No, I’m not making this up. A new online service claims it will pay you to interview for jobs, on average $300 – $600 per interview. NotchUp is an online company that aims to take the hassle and cost out of placing “top-tier candidates” with employers. And it boasts that it has signed up the likes of Google, Yahoo and others as clients. Here’s how NotchUp describes it’s services:


NotchUp was built with one specific purpose: to disrupt the frustrating, costly, and time consuming process of identifying talented prospects. Professionals on NotchUp set an asking price, the price at which they’ll talk to prospective employers. Companies use NotchUp to find professionals with the skills and experience they need, and pay those professionals their asking price to interview. NotchUp brokers the transaction and protects both parties to ensure that companies and prospects are free to explore new opportunities.




I guess the trick is having a good enough resume to attract employers willing to pay for an interview. If you would like an estimate of how much you can charge for an interview, you can use NotchUp’s tool to calculate your interview price. Maybe interviewing could become a part-time job.

Topics: Money Management Tools

8 Responses to “Get Paid to Interview for Jobs!??”

  1. I just joined NotchUp yesterday! It truly does make sense, especially in the new york city job market where everyone is jumping around.

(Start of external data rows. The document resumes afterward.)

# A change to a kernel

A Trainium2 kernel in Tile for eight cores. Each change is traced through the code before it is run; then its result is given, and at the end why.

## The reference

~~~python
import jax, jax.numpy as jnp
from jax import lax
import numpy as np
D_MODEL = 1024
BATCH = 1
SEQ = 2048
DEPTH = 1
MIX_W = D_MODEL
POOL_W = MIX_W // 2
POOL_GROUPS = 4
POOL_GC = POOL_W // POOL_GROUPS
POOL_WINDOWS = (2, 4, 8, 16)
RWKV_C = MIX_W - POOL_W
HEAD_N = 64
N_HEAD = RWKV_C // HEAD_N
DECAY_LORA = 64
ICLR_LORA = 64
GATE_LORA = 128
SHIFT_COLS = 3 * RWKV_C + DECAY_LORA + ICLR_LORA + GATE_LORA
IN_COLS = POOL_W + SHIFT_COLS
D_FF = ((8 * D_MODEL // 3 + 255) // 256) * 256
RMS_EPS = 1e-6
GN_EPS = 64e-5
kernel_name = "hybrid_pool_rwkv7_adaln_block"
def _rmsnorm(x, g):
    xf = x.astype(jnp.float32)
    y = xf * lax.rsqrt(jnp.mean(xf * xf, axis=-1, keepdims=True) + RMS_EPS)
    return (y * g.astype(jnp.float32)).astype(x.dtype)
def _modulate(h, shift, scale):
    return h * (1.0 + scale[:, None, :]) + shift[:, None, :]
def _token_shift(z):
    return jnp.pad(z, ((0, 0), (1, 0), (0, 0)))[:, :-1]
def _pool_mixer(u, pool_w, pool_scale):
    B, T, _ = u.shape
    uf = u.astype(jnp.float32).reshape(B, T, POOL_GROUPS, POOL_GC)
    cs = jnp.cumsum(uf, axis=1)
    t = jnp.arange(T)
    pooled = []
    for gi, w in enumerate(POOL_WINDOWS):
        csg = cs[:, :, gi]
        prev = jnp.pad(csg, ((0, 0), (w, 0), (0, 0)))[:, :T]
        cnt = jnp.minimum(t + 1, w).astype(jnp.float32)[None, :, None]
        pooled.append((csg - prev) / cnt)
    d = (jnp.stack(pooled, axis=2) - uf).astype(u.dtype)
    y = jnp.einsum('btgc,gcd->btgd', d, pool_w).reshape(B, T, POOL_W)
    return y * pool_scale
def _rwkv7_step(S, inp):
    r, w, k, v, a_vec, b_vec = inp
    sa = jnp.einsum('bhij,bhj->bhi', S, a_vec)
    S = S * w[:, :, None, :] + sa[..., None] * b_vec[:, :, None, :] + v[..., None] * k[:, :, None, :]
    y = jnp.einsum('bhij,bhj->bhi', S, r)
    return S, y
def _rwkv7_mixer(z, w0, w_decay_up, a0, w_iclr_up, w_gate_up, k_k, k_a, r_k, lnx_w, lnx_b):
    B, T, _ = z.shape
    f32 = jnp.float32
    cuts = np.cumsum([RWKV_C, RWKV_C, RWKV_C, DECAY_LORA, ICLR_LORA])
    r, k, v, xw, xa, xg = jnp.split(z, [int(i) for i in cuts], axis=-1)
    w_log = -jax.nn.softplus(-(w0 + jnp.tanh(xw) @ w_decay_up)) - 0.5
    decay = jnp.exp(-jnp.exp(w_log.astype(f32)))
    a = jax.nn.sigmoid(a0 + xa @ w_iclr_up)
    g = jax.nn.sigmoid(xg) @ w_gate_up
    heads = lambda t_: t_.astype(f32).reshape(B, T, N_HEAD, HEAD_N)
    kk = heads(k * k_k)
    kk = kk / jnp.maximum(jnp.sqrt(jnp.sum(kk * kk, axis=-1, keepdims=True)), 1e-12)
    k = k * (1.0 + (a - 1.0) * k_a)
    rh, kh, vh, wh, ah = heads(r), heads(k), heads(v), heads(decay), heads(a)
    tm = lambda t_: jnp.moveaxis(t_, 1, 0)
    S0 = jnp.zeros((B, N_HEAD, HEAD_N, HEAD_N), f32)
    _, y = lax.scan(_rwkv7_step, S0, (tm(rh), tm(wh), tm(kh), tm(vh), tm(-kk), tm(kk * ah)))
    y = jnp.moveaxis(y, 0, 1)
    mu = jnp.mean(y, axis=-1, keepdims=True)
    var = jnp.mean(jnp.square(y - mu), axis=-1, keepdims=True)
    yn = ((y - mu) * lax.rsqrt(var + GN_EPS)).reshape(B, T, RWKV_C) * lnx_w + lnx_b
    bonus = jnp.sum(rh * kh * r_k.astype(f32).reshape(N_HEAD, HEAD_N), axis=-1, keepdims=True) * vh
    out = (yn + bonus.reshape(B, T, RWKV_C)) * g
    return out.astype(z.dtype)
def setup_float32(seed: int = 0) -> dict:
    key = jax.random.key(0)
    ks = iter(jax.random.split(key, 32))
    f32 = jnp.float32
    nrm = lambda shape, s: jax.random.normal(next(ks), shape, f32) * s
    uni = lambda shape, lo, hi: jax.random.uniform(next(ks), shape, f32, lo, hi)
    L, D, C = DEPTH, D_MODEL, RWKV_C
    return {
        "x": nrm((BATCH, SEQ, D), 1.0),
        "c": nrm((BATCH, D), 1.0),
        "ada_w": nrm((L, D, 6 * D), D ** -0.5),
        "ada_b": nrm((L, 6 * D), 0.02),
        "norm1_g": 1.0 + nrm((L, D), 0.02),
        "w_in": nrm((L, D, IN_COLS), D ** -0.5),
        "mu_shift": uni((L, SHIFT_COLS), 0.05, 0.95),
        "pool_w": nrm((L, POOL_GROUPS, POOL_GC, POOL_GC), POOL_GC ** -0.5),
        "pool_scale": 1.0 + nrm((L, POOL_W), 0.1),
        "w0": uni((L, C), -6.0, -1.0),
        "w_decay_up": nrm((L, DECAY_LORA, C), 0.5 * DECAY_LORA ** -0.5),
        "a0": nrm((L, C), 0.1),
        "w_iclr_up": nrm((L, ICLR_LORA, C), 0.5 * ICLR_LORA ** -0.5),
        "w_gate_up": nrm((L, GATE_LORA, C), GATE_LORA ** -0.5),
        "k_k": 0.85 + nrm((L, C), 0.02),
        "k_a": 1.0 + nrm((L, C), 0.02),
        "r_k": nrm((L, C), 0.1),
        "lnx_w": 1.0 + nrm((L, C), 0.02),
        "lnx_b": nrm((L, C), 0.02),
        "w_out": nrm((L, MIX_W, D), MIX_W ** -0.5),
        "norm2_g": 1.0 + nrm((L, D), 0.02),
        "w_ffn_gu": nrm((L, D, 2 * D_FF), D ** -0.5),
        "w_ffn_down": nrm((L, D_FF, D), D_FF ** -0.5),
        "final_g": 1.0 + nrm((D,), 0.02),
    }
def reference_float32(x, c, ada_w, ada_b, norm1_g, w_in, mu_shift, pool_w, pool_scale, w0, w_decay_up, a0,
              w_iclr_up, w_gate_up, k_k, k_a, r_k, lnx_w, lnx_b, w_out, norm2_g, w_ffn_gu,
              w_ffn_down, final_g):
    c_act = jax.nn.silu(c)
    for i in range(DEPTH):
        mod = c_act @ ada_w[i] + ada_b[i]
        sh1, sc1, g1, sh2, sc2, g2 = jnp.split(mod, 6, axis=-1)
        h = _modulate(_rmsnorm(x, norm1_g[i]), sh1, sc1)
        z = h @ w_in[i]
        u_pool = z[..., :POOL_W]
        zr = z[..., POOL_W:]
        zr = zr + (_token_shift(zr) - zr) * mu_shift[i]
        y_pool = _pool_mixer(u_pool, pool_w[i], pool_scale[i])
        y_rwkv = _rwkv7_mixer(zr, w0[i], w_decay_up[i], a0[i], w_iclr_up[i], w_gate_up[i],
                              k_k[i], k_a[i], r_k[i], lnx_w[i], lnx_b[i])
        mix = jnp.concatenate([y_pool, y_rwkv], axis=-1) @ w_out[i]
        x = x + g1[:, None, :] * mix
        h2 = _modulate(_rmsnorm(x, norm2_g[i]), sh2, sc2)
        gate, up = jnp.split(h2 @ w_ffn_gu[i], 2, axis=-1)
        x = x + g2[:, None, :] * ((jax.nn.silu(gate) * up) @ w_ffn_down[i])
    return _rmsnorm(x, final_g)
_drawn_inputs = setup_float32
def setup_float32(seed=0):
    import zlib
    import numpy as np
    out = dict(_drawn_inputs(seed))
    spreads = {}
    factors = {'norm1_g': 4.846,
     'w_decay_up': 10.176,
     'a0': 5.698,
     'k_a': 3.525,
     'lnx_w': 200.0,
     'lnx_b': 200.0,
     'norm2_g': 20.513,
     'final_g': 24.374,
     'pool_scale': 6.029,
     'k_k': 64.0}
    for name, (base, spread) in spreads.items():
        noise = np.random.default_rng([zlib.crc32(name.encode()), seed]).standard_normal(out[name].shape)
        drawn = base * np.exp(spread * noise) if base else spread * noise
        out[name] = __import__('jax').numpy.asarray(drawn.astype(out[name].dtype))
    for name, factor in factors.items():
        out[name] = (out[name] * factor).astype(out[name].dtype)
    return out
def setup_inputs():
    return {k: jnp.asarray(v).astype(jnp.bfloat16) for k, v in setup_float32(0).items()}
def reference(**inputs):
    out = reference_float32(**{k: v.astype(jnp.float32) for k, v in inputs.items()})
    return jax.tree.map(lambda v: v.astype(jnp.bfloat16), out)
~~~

Instead of paying head hunters, I can get paid just for being interested in a firm. Since its still in Beta form, I’m not sure how many companies are already interviewing from the site, but I can’t wait to start getting interview offers.

  2. Read their Terms of Service when you sign-up. Read it VERY carefully.

    Go to LinkedIn and read theirs. Check out their Privacy Policy, too.

    How different do they feel?

    If you slurp all your information to NotchUp from LinkedIn, will all the privacy you enjoy at LI be still available to you?

    When something looks too good to be true, do a lot of checking to make sure it isn’t.

  3. I’m going to go out on a limb and assume that one could not just interview and turn down a job offer and still get paid for the interview. If someone ran a business that had a loophole like that in it, I doubt their business would be a business for long. Call me skeptical, but I would imagine you get “paid” after you are with the company for a certain amount of time, and after the recruiter has recieved his cut from the company that hired you.

    I mean how else could it work?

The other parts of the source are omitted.